I was walking down the sidewalk in front of my house with a 55-lb kettlebell in one hand and a 45-lb weight plate in the other. I’d just finished three sets of deadlifts and three sets of lunges, and now I was doing farmer’s walks. My grip was smoked and my whole body was tired. “Why the hell am I doing this”, I asked myself. “Just stop after this set. There’s no reason to keep going.” Every person who has ever struggled to do something hard is familiar with this conversation, this internal dialogue that arises when we start moving past our comfort zones. Any time we try to grow we will face growing pains, and that voice inside of us will rise up and ask that familiar question “Why the hell am I doing this?” If we don’t have a sufficient answer, our best intentions will be left unrealized, our potential left untapped, and our goals left unmet.
So what is the answer? Why should we do these hard things that sometimes are only indirectly connected to our goals? If you’re asking the question, don’t be embarrassed. Society has taught us to value comfort and convenience above all else. Almost all of our development over the last generation has been to make life easier, not harder. As a result, when we do hard things, we end up asking ourselves why. Why not take the easier road? Surely there’s an app or a product or a something that will make this easier and more comfortable. Surely it doesn’t have to hurt. Everything else in life is quite comfortable and convenient. My smartphone allows me to do almost anything at the push of a button. Every setting in which I find myself is climate controlled and set up to maximize my comfort, right down to ergonomic remote controls.
Why Build Toughness
So why? Why must I do hard things? Because greatness still comes at a cost. Because reaching our potential always requires doing hard and uncomfortable things. There is no great person, whether an athlete, warrior, inventor, musician, author, engineer, or doctor who has not spent their life facing hard things and overcoming them. They may be more talented than most (or even all), but their ability to endure hardship and overcome it was critical to their success. Without, they’d never have reached their potential. Without it, their level of success would have been decreased.

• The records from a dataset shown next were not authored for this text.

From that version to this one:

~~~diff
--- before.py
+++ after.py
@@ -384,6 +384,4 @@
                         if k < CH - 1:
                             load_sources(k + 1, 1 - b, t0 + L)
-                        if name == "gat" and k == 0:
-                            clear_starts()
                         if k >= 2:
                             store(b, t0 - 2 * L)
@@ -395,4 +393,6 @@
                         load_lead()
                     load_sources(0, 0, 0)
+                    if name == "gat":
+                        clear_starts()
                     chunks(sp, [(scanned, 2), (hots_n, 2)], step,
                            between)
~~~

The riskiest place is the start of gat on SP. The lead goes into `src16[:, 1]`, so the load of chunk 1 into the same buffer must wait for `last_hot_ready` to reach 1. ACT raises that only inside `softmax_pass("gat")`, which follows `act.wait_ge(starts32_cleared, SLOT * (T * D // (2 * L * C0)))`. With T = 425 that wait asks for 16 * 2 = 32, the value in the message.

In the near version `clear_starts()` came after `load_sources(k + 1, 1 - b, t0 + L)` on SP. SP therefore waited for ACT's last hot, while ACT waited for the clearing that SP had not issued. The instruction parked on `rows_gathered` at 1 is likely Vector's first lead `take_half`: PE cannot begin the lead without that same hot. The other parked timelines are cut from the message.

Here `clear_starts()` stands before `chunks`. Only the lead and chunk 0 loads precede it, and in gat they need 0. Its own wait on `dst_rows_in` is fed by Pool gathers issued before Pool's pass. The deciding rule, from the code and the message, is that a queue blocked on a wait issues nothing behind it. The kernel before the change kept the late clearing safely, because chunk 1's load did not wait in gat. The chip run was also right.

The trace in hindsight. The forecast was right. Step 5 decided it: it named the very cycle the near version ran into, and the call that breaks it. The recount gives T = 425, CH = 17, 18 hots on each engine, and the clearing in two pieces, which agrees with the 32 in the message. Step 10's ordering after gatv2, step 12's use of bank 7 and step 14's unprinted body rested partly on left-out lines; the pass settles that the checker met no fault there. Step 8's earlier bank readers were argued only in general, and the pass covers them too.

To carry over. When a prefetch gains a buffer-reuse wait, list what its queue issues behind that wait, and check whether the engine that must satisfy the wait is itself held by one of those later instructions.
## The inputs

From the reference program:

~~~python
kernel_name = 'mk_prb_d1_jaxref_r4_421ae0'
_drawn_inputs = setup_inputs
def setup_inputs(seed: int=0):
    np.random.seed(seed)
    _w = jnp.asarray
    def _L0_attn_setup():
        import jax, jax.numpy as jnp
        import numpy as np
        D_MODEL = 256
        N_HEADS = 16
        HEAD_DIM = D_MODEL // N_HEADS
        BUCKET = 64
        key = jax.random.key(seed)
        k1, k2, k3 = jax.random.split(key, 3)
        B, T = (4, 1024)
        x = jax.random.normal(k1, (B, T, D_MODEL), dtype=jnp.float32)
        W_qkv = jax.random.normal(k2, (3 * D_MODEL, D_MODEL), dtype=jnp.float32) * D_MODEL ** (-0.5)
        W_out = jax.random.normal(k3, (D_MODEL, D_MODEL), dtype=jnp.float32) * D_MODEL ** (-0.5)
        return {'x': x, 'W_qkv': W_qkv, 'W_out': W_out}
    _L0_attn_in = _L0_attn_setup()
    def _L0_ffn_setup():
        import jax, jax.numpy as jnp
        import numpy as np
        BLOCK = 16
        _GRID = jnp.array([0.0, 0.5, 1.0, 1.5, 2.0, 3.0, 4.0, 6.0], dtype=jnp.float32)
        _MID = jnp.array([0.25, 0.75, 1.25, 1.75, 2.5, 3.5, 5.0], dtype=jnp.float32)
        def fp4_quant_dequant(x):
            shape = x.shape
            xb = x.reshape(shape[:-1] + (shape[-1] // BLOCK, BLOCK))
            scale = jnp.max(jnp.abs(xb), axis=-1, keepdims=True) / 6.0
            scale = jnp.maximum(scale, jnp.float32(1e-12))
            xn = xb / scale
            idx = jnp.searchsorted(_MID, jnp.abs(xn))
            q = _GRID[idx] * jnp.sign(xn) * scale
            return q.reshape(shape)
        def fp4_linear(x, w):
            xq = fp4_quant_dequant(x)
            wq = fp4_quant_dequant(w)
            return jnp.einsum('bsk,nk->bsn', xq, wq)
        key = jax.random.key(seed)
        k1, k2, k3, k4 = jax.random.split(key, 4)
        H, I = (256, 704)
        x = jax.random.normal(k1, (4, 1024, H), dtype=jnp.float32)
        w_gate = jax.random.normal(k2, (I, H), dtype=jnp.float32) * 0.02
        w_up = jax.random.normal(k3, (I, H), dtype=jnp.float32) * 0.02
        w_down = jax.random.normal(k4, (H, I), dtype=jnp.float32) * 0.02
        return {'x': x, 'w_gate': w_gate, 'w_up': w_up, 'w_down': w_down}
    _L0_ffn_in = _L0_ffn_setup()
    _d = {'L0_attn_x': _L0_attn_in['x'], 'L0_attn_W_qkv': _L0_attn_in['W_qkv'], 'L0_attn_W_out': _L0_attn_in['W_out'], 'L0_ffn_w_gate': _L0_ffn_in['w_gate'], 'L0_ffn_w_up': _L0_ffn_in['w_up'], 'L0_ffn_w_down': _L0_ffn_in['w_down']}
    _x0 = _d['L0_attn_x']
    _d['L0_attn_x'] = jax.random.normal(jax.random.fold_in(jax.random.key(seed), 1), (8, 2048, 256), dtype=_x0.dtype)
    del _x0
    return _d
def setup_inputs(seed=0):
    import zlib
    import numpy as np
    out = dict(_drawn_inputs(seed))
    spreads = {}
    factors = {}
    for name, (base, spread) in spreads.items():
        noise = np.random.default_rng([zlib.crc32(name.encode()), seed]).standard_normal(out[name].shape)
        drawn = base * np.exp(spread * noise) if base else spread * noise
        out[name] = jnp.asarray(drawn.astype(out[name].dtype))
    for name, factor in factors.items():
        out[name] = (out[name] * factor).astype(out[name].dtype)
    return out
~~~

LeBron James may be the most physically gifted basketball player in the world, perhaps even of all time. Still, without being willing to push himself day after day after day as he was rising through the ranks, there’s a good chance we’d have never heard of him. Even if he’d have still made it as a professional basketball player, there’s no way he’d have become one of the greatest of all time. Ask any great athlete if they got to that place because of their physical gifts alone; they’ll laugh in your face. They got there because they kept pushing when their bodies and minds told them to quit.
“If information were all that were needed for success in life, we’d all be billionaires with perfect abs.” – Derek Sivers
Greatness has always come with a cost, and the cost is the willingness to endure and overcome hardship. If greatness were easy, everyone would get there. As entrepreneur Derek Sivers has noted, “If information were all that were needed for success in life, we’d all be billionaires with perfect abs.” But knowledge is not all that’s required. Execution is required. And execution means overcoming obstacles. It means conquering that voice inside of you that tells you that what you’re trying to do is too hard and that you need to quit.

As I noted in this post, the procedure for someone to quit BUD/S, the basic training course to become a Navy SEAL, is to ring a bell. The SEAL training instructors make sure that the bell is always present, beckoning the trainees to ring it and quit the program. They even rig up the back of a pickup truck so that the bell could be transported to the beach during the training sessions there. Even worse, the training instructors promise that a trainee’s suffering will end if he’ll just ring that bell. They call out to the trainees, who only sleep about three hours total during Hell Week and who spend the entire training course being cold and wet, and promise them hot coffee, fresh doughnuts, a hot shower, and a warm bed if they’ll just ring that bell and quit. Only those who can reject that voice and endure till the end become SEALs. Only those are worthy.
How to Build Toughness
Likewise, only those who can press on despite their inner voice telling them to quit are worthy of greatness. How do we do this? How do we develop the toughness (I think “willpower” is a misnomer) to endure in the face of hardship. The answer is complicated (and I’ll cover it more in my update to Manhood and The Hero’s Journey), but here’s the place to start: physical training.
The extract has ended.